MATERIAL FOR THIS EXERCISE section start

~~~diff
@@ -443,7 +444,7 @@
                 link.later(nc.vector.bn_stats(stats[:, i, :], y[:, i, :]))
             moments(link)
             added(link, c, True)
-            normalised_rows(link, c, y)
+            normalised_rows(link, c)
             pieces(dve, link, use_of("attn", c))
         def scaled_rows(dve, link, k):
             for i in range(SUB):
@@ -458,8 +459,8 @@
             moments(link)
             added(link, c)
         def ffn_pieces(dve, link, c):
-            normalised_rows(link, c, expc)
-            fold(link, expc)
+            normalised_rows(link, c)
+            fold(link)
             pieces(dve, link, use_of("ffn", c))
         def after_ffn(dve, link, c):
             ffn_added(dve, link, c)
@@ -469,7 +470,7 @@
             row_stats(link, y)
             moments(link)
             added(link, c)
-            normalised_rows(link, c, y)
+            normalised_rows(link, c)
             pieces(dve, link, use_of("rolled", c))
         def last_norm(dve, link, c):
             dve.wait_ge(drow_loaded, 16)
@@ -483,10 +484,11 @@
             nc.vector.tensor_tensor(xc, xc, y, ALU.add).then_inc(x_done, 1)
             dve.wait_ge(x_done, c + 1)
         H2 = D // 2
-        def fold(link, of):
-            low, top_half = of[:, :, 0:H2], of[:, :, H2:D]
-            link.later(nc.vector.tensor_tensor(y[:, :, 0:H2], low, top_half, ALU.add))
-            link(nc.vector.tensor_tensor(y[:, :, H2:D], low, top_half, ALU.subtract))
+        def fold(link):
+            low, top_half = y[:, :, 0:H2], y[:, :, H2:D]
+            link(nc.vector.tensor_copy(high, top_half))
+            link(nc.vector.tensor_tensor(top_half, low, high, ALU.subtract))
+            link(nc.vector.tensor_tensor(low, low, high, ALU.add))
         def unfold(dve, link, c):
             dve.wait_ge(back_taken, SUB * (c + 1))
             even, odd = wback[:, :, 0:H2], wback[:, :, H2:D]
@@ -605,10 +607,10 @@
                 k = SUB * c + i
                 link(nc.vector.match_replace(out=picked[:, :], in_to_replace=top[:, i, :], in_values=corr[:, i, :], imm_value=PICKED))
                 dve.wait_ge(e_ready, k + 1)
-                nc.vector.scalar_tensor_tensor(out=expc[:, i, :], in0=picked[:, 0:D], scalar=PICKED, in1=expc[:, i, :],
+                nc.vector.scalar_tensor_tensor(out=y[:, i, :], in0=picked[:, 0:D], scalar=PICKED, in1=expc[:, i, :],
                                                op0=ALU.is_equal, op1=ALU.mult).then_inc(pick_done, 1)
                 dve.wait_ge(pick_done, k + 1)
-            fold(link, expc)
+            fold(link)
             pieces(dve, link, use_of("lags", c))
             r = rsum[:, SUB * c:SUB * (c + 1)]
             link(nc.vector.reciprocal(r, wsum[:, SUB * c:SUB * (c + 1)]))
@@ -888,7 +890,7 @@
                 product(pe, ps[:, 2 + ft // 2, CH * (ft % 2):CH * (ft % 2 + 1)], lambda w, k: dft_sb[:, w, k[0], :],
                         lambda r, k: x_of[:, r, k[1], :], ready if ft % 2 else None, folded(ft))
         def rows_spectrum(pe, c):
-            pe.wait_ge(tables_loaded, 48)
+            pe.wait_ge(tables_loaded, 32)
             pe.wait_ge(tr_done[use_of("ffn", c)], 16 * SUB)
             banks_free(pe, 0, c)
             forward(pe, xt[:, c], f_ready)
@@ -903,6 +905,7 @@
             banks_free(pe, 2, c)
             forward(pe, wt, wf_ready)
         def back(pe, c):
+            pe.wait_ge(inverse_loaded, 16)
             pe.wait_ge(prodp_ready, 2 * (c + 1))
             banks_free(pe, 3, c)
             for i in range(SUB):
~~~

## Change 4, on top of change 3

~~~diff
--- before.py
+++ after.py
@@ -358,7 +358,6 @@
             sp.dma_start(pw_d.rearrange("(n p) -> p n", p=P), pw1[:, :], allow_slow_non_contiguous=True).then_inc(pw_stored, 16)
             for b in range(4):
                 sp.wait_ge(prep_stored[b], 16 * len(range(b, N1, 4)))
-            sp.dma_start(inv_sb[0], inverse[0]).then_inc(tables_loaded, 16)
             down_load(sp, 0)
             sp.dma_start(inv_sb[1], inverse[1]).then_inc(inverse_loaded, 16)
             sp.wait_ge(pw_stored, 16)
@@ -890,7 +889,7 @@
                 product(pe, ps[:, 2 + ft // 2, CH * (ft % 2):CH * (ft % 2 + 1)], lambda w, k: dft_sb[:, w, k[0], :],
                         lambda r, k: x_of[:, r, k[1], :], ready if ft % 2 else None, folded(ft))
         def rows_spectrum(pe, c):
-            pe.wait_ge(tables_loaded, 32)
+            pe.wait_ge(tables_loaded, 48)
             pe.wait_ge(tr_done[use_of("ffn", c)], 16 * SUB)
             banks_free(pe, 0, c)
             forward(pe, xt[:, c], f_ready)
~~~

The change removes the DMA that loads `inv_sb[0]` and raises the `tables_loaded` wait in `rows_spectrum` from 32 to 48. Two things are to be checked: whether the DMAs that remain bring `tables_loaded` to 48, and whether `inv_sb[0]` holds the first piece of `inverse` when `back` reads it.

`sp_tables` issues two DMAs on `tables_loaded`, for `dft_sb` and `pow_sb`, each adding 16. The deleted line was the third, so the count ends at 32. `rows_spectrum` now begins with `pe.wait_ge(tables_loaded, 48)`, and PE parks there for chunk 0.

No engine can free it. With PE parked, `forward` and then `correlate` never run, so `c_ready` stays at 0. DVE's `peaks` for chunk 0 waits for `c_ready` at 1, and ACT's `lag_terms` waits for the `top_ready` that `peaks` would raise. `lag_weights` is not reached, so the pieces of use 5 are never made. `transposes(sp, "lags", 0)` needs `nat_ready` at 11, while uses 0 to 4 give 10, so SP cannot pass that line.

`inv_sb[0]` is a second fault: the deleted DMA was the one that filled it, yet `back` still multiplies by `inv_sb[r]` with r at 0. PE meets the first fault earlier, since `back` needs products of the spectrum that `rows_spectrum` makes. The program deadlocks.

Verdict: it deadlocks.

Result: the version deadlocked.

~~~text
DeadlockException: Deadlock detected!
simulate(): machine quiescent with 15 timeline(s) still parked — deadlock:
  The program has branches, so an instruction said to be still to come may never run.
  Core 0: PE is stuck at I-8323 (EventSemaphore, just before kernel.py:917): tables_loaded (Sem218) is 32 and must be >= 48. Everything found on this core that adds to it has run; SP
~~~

MATERIAL FOR THIS EXERCISE section end

*AIM OF THE TASK*: Write out the entire listing exactly.

*THE COMPLETED TASK*:
~~~diff
@@ -443,7 +444,7 @@
                 link.later(nc.vector.bn_stats(stats[:, i, :], y[:, i, :]))
             moments(link)
             added(link, c, True)
-            normalised_rows(link, c, y)
+            normalised_rows(link, c)
             pieces(dve, link, use_of("attn", c))
         def scaled_rows(dve, link, k):
             for i in range(SUB):
@@ -458,8 +459,8 @@
             moments(link)
             added(link, c)
         def ffn_pieces(dve, link, c):
-            normalised_rows(link, c, expc)
-            fold(link, expc)
+            normalised_rows(link, c)
+            fold(link)
             pieces(dve, link, use_of("ffn", c))
         def after_ffn(dve, link, c):
             ffn_added(dve, link, c)
@@ -469,7 +470,7 @@
             row_stats(link, y)
             moments(link)
             added(link, c)
-            normalised_rows(link, c, y)
+            normalised_rows(link, c)
             pieces(dve, link, use_of("rolled", c))
         def last_norm(dve, link, c):
             dve.wait_ge(drow_loaded, 16)
@@ -483,10 +484,11 @@
             nc.vector.tensor_tensor(xc, xc, y, ALU.add).then_inc(x_done, 1)
             dve.wait_ge(x_done, c + 1)
         H2 = D // 2
-        def fold(link, of):
-            low, top_half = of[:, :, 0:H2], of[:, :, H2:D]
-            link.later(nc.vector.tensor_tensor(y[:, :, 0:H2], low, top_half, ALU.add))
-            link(nc.vector.tensor_tensor(y[:, :, H2:D], low, top_half, ALU.subtract))
+        def fold(link):
+            low, top_half = y[:, :, 0:H2], y[:, :, H2:D]
+            link(nc.vector.tensor_copy(high, top_half))
+            link(nc.vector.tensor_tensor(top_half, low, high, ALU.subtract))
+            link(nc.vector.tensor_tensor(low, low, high, ALU.add))
         def unfold(dve, link, c):
             dve.wait_ge(back_taken, SUB * (c + 1))
             even, odd = wback[:, :, 0:H2], wback[:, :, H2:D]
@@ -605,10 +607,10 @@
                 k = SUB * c + i
                 link(nc.vector.match_replace(out=picked[:, :], in_to_replace=top[:, i, :], in_values=corr[:, i, :], imm_value=PICKED))
                 dve.wait_ge(e_ready, k + 1)
-                nc.vector.scalar_tensor_tensor(out=expc[:, i, :], in0=picked[:, 0:D], scalar=PICKED, in1=expc[:, i, :],
+                nc.vector.scalar_tensor_tensor(out=y[:, i, :], in0=picked[:, 0:D], scalar=PICKED, in1=expc[:, i, :],
                                                op0=ALU.is_equal, op1=ALU.mult).then_inc(pick_done, 1)
                 dve.wait_ge(pick_done, k + 1)
-            fold(link, expc)
+            fold(link)
             pieces(dve, link, use_of("lags", c))
             r = rsum[:, SUB * c:SUB * (c + 1)]
             link(nc.vector.reciprocal(r, wsum[:, SUB * c:SUB * (c + 1)]))
@@ -888,7 +890,7 @@
                 product(pe, ps[:, 2 + ft // 2, CH * (ft % 2):CH * (ft % 2 + 1)], lambda w, k: dft_sb[:, w, k[0], :],
                         lambda r, k: x_of[:, r, k[1], :], ready if ft % 2 else None, folded(ft))
         def rows_spectrum(pe, c):
-            pe.wait_ge(tables_loaded, 48)
+            pe.wait_ge(tables_loaded, 32)
             pe.wait_ge(tr_done[use_of("ffn", c)], 16 * SUB)
             banks_free(pe, 0, c)
             forward(pe, xt[:, c], f_ready)
@@ -903,6 +905,7 @@
             banks_free(pe, 2, c)
             forward(pe, wt, wf_ready)
         def back(pe, c):
+            pe.wait_ge(inverse_loaded, 16)
             pe.wait_ge(prodp_ready, 2 * (c + 1))
             banks_free(pe, 3, c)
             for i in range(SUB):
~~~

## Change 4, on top of change 3

~~~diff
--- before.py
+++ after.py
@@ -358,7 +358,6 @@
             sp.dma_start(pw_d.rearrange("(n p) -> p n", p=P), pw1[:, :], allow_slow_non_contiguous=True).then_inc(pw_stored, 16)
             for b in range(4):
                 sp.wait_ge(prep_stored[b], 16 * len(range(b, N1, 4)))
-            sp.dma_start(inv_sb[0], inverse[0]).then_inc(tables_loaded, 16)
             down_load(sp, 0)
             sp.dma_start(inv_sb[1], inverse[1]).then_inc(inverse_loaded, 16)
             sp.wait_ge(pw_stored, 16)
@@ -890,7 +889,7 @@
                 product(pe, ps[:, 2 + ft // 2, CH * (ft % 2):CH * (ft % 2 + 1)], lambda w, k: dft_sb[:, w, k[0], :],
                         lambda r, k: x_of[:, r, k[1], :], ready if ft % 2 else None, folded(ft))
         def rows_spectrum(pe, c):
-            pe.wait_ge(tables_loaded, 32)
+            pe.wait_ge(tables_loaded, 48)
             pe.wait_ge(tr_done[use_of("ffn", c)], 16 * SUB)
             banks_free(pe, 0, c)
             forward(pe, xt[:, c], f_ready)
~~~

The change removes the DMA that loads `inv_sb[0]` and raises the `tables_loaded` wait in `rows_spectrum` from 32 to 48. Two things are to be checked: whether the DMAs that remain bring `tables_loaded` to 48, and whether `inv_sb[0]` holds the first piece of `inverse` when `back` reads it.

`sp_tables` issues two DMAs on `tables_loaded`, for `dft_sb` and `pow_sb`, each adding 16. The deleted line was the third, so the count ends at 32. `rows_spectrum` now begins with `pe.wait_ge(tables_loaded, 48)`, and PE parks there for chunk 0.

No engine can free it. With PE parked, `forward` and then `correlate` never run, so `c_ready` stays at 0. DVE's `peaks` for chunk 0 waits for `c_ready` at 1, and ACT's `lag_terms` waits for the `top_ready` that `peaks` would raise. `lag_weights` is not reached, so the pieces of use 5 are never made. `transposes(sp, "lags", 0)` needs `nat_ready` at 11, while uses 0 to 4 give 10, so SP cannot pass that line.

`inv_sb[0]` is a second fault: the deleted DMA was the one that filled it, yet `back` still multiplies by `inv_sb[r]` with r at 0. PE meets the first fault earlier, since `back` needs products of the spectrum that `rows_spectrum` makes. The program deadlocks.

Verdict: it deadlocks.

Result: the version deadlocked.

~~~text
DeadlockException: Deadlock detected!
simulate(): machine quiescent with 15 timeline(s) still parked — deadlock:
  The program has branches, so an instruction said to be still to come may never run.
  Core 0: PE is stuck at I-8323 (EventSemaphore, just before kernel.py:917): tables_loaded (Sem218) is 32 and must be >= 48. Everything found on this core that adds to it has run; SP
~~~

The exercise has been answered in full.